In this class, we will use some specific definitions of everyday words, some of which are different than how they are commonly used in the United States.

States

            While there is no single accepted definition of the state, when we are talking about states we are talking about formal political institutions – organizations such as bureaucracies and legal systems.  States have defined territories and are recognized as the authority over those territories by other states.  People know which state(s) they belong to through formal laws of citizenship.  The main function of state institutions is to deliver public goods – states collect taxes and use them to provide security, infrastructure, and other services to their citizens.

Public goods are things that, once created, everyone has access to, regardless of whether they contributed to their creation.

Public goods can be material, as in roads or health clinics, or they can be more intangible, like national defense. 

This is in contrast to …

Nations

            Nations are groups of people.  Defining nations is even more controversial that defining states, but members of a nation have some kind of cultural connection to each other.  This connection is usually based on a claim of a shared history and may be based on ethnic or religious ties, but it does not have to be (as in the civic nationalism promoted by many multi-ethnic states).  Members of a nation may be geographically concentrated in certain areas, but nations are not defined by their territories.  Nations are defined by their identities, whatever they may be, and membership in a nation is a matter of group identification.  As with all identities, this is mostly a matter of how individuals choose to identify themselves, but the perceptions of other people also play a role and the definitions of some nations is more porous and contested than others.  Rather than providing specific services, nations tend to provide a sense of belonging – a connection to other members and to the institutions that say they represent those members.  Not every group is a nation, though.  Nations have political goals – they may claim or aspire to statehood, seek formal representation within a state, or organize politically for cultural rights.

StatesNations
Institutions (bureaucracy, legal system)
Legal recognition
Deliver public goods
People (cultural, maybe ethnic ties)
Group identification
Provide sense of belonging

This matters because the history of nations and states is bloody.  Wars have often erupted where the borders between states and nations don’t coincide.  Today, there remain many groups that consider themselves nations but do not have their own states, with the Kurds being the most famous example.

Bosnia and Herzegovina before and after an ethnic war.

When we talk about states, we typically focus on two key concepts that states (or their leaders) aspire to: legitimacy and sovereignty.

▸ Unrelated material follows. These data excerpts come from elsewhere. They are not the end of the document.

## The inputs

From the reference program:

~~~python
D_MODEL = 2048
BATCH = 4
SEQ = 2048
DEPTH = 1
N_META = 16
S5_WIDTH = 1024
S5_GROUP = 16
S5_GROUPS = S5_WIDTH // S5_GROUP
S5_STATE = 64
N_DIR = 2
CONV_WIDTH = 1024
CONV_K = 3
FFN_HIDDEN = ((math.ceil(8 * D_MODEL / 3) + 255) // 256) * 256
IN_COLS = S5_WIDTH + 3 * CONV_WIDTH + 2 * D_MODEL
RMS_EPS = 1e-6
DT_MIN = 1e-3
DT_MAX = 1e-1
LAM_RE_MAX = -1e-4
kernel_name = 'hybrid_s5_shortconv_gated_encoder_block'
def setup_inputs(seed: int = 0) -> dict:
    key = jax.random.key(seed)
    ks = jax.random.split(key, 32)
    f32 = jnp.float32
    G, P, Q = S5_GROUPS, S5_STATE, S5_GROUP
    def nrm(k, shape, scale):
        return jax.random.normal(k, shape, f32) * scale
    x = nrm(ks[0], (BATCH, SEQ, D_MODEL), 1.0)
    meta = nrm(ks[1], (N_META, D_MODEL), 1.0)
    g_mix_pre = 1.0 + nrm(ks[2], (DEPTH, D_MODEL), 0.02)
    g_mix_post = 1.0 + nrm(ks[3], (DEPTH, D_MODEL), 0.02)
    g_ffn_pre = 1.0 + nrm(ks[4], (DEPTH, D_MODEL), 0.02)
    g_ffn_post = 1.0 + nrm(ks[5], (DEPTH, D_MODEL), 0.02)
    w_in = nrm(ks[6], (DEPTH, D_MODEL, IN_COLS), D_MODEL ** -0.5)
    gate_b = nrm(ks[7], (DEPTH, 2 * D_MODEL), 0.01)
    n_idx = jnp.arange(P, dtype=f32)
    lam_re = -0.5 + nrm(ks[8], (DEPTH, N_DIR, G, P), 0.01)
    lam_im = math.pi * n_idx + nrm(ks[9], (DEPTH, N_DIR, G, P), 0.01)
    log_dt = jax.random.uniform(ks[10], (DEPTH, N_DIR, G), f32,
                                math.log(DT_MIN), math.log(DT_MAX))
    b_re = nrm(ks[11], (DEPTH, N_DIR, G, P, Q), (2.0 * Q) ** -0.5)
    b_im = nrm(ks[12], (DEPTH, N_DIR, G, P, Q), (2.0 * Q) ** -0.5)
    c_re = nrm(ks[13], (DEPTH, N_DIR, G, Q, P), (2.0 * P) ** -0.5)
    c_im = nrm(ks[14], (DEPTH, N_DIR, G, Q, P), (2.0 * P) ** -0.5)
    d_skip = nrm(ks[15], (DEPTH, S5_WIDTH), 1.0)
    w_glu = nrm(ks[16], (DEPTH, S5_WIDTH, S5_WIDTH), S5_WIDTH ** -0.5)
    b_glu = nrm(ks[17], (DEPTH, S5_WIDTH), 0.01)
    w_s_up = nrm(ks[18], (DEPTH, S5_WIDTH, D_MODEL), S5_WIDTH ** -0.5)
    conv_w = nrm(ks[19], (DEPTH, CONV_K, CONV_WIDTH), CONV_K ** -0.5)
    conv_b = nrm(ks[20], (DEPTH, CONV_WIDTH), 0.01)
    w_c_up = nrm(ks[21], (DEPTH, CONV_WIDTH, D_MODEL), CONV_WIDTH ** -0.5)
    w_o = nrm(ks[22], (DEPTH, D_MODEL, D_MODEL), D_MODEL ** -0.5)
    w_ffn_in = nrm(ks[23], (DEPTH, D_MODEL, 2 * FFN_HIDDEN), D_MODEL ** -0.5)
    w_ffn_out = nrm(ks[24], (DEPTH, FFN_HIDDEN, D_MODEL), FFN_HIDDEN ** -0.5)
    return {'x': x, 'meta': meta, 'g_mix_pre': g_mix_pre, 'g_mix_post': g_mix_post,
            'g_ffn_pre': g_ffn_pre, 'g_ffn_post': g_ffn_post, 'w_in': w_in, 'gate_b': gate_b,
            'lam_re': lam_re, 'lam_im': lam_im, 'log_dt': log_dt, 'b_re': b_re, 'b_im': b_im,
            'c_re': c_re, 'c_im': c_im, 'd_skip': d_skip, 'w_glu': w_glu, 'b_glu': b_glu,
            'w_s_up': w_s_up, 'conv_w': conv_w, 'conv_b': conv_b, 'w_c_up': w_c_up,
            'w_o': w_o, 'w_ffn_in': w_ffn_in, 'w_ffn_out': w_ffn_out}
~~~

Legitimacy is the idea that citizens accept that a state (or leader) has the right to act in a certain way.  Consent of the governed is an element of authority, but accepting an authority as legitimate doesn’t necessarily mean choosing it or supporting it.  Legitimacy is more than compliance, however.  Governments may have legal authority to take actions but still be seen as illegitimate.  Legitimacy is a combination of moral and legal agreement on what is acceptable.

Sovereignty is the idea that a state is recognized as the sole legitimate authority over a territory.  There are two key elements to this idea: autonomy and recognition. 

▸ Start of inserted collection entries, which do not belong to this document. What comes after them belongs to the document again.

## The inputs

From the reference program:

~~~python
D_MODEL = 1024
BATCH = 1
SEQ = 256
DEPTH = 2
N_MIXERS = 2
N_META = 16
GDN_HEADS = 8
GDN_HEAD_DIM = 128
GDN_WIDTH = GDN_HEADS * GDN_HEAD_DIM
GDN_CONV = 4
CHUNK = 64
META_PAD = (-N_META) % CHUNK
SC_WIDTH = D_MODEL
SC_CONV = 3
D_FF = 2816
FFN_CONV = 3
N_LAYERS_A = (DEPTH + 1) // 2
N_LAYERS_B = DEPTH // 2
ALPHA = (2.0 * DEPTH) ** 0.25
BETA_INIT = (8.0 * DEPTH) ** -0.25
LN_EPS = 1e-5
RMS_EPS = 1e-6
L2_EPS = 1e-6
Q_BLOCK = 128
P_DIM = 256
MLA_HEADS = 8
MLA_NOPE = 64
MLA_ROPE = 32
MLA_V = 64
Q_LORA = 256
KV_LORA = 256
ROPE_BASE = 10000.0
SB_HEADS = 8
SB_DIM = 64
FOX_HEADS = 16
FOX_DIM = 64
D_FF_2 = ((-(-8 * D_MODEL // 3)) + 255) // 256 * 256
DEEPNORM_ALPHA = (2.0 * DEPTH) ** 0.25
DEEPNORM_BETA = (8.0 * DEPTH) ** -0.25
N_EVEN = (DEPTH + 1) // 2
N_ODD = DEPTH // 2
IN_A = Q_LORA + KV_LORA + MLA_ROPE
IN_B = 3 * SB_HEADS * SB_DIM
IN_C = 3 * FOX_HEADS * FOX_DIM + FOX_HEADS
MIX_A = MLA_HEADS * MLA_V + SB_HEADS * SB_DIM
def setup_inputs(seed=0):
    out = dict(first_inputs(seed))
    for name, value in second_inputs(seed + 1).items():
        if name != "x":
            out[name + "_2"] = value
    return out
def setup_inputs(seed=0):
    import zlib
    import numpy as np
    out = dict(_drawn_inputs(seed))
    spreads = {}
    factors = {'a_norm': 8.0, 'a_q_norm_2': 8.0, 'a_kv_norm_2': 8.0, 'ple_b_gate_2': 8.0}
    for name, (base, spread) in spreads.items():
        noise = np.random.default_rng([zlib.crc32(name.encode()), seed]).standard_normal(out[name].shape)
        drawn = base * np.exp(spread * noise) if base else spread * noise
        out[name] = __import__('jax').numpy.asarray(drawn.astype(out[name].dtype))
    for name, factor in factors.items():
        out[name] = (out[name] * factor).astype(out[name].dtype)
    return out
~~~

  • Autonomy: Sovereign states are the sole authority over their territories, which is often challenged today by transnational and subnational movements. For example, the European Union limits the sovereignty of its member states – euro-zone members cannot establish independent monetary policies, among other things. And regional independence movements (Scotland or Catalonia, for example) challenge the idea that they should be ruled from a distant capital.
  • Recognition: When speaking of sovereign states, we are typically discussing formal recognition – legal membership in international organizations such as the UN or a formal statement by one state that they acknowledge the existence of another. There are many unrecognized states in the world today, ranging from states like Taiwan, which most states do not legally recognize it due to opposition from China, to states like Kosovo or Palestine, whose recognition is more contested.
Countries recognizing Palestine as a state
Countries recognizing Kosovo as a state

Last note is on a distinction that I have organized the course around and wanted to make clear – the difference between states, regimes, and governments.

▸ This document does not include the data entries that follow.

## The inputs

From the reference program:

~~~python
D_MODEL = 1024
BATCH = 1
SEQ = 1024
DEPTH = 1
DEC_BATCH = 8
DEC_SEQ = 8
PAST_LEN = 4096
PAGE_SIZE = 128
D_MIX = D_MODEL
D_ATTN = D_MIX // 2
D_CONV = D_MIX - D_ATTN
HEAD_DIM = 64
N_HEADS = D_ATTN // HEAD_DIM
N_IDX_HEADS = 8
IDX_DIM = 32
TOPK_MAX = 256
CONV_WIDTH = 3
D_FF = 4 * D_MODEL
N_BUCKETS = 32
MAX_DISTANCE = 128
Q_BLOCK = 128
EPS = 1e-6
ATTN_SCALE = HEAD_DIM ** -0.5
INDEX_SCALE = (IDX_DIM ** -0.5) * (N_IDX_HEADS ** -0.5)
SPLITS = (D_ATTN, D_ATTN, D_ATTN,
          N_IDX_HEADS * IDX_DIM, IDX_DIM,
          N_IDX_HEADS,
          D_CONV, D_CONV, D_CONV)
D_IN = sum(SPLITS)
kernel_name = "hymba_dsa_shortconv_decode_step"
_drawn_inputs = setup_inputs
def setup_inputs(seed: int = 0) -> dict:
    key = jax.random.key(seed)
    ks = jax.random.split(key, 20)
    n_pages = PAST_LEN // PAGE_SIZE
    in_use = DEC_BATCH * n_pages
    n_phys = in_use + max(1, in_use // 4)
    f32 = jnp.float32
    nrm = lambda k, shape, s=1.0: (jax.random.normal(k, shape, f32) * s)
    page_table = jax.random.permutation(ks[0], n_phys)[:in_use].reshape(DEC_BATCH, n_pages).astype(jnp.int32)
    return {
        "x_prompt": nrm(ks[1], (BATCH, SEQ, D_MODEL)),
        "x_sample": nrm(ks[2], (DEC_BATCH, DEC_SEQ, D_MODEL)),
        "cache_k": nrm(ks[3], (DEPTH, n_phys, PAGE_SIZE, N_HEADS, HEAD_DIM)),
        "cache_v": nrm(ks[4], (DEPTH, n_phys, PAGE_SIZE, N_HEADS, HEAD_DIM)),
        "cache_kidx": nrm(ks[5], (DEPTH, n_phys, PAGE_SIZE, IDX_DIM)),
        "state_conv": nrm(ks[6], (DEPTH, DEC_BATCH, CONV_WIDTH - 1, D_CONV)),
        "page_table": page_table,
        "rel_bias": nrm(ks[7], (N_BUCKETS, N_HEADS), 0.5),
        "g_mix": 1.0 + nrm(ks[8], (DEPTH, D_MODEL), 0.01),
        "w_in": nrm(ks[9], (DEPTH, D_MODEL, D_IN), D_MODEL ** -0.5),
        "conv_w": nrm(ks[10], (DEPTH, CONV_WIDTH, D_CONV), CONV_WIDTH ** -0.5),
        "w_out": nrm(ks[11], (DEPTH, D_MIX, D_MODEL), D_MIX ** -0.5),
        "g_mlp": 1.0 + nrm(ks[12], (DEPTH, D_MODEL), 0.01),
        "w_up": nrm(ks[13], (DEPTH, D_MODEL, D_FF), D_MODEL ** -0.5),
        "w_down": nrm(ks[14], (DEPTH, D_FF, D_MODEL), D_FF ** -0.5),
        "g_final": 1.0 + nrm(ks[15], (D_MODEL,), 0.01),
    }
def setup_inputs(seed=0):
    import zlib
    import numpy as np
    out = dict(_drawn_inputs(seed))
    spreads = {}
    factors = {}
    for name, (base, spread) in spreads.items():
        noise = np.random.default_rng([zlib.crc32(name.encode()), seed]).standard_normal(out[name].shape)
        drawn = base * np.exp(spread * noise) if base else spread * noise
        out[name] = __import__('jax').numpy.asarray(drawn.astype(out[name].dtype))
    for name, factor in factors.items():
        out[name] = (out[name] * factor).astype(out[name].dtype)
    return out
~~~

  • We will talk about states as a set of formal institutions (like a bureaucracy) within a defined territory.  When we think about differences between types of states, we can think about degree of centralization (federal vs unitary states) or size of the state (welfare states vs smaller states).
  • Regimes are about the overall type of political system.  There are many dimensions you could examine, but we will focus on one: the degree of popular involvement in choosing the leader (aka democracy vs dictatorship). 
  • We will refer to “government” when we want to talk about how regimes select leaders.  Is a democracy presidential or parliamentary?  What kind of electoral system does it have?  What kind of authoritarian system are we looking at – a traditional monarchy like in Morocco or a political party-based system like in China?

There are important differences among countries in each of these areas, and I have chosen to begin our course with a discussion of the state because it is the fundamental unit of analysis we will be using – it is the playing field that politics takes place in.  Understanding how states differ and how those differences arose is the first step toward understanding other political phenomena.